Genomics is laying the groundwork for a new generation of diagnostics and therapeutics, built on our growing understanding of the biological mechanisms of disease. At the Broad Institute, biologists, chemists, physicians, mathematicians, computational biologists, and software engineers are using systematic, unbiased approaches to identify the root causes of disease and find new opportunities for therapeutic intervention. Learn more about #HowWeScience.
Developing and using computational tools to detect subtle patterns in biomedical data.
Machine learning is an area of artificial intelligence and computer science involving the development of computational tools that can detect subtle patterns and connections in data missed by conventional tools. Researchers create a machine learning model by training it on datasets, allowing it to identify statistical relationships between the data and then using those relationships to make predictions when it crunches through new datasets.

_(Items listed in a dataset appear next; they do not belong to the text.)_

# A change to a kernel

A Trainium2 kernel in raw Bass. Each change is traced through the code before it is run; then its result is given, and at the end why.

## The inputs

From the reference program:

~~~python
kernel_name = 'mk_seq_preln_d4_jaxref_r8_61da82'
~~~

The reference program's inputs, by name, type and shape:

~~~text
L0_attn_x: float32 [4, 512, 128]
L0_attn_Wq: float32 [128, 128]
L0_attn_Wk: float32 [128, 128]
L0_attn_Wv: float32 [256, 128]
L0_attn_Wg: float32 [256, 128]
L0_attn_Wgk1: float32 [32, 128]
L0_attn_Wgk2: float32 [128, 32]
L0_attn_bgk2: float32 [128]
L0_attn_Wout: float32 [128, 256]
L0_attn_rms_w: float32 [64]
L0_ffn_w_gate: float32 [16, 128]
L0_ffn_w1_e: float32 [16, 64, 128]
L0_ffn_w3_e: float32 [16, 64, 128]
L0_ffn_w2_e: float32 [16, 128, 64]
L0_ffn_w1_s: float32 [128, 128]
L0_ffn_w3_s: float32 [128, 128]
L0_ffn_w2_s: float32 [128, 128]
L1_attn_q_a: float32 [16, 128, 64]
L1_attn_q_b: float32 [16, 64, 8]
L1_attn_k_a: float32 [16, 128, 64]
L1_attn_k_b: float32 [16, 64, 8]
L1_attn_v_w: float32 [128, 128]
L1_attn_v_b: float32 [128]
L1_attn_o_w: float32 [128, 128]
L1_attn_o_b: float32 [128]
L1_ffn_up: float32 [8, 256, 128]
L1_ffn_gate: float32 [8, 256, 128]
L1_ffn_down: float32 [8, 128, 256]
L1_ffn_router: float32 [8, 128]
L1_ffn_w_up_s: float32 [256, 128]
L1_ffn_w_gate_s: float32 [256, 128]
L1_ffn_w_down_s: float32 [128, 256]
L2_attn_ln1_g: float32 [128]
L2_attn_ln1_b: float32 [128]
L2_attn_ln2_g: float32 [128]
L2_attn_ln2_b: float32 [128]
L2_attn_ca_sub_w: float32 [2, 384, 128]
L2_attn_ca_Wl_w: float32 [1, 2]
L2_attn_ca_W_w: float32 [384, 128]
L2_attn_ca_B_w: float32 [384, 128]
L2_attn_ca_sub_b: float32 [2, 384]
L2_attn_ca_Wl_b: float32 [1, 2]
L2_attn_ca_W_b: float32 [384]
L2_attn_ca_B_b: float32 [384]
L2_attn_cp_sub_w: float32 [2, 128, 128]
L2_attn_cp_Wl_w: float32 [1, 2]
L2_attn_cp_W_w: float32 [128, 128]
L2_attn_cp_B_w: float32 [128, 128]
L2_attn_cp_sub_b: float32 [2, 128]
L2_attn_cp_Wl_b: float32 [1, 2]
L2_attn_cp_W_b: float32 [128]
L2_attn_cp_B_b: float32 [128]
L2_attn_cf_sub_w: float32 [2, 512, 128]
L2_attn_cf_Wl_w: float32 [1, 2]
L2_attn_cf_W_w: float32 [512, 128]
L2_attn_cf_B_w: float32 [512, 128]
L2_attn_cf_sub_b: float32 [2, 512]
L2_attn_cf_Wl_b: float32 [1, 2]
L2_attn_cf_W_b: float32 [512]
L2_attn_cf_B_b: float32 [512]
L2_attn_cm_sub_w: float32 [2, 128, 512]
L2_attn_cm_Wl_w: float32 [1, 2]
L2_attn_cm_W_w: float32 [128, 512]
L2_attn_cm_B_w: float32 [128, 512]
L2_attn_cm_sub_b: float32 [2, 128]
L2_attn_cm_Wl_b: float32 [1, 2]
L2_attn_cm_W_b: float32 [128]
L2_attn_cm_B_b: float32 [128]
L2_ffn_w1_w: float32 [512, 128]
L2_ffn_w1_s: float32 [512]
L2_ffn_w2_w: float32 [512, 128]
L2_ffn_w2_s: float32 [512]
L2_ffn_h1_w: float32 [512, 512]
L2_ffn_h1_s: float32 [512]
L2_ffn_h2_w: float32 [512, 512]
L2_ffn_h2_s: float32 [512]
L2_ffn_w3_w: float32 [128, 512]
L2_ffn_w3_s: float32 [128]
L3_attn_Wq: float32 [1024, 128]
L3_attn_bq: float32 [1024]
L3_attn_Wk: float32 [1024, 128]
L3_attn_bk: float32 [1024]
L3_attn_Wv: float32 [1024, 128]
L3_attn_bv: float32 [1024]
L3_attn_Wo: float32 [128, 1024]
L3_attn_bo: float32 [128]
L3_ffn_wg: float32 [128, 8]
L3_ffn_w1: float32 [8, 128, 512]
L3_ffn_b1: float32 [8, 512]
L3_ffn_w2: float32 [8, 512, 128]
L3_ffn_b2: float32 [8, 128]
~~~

Many researchers at Broad and beyond are harnessing machine-learning algorithms and other computational methods to find patterns in ever-growing troves of biological data, including clinical, genomic, and imaging data. These tools are enabling clinicians, biologists and data scientists to work together to glean new insights into key cellular and molecular processes and how they go awry in disease. Such insights could pave the way to new and better ways of diagnosing and treating disease. Machine learning also allows scientists to tackle challenging problems in biomedicine that previously seemed out of reach.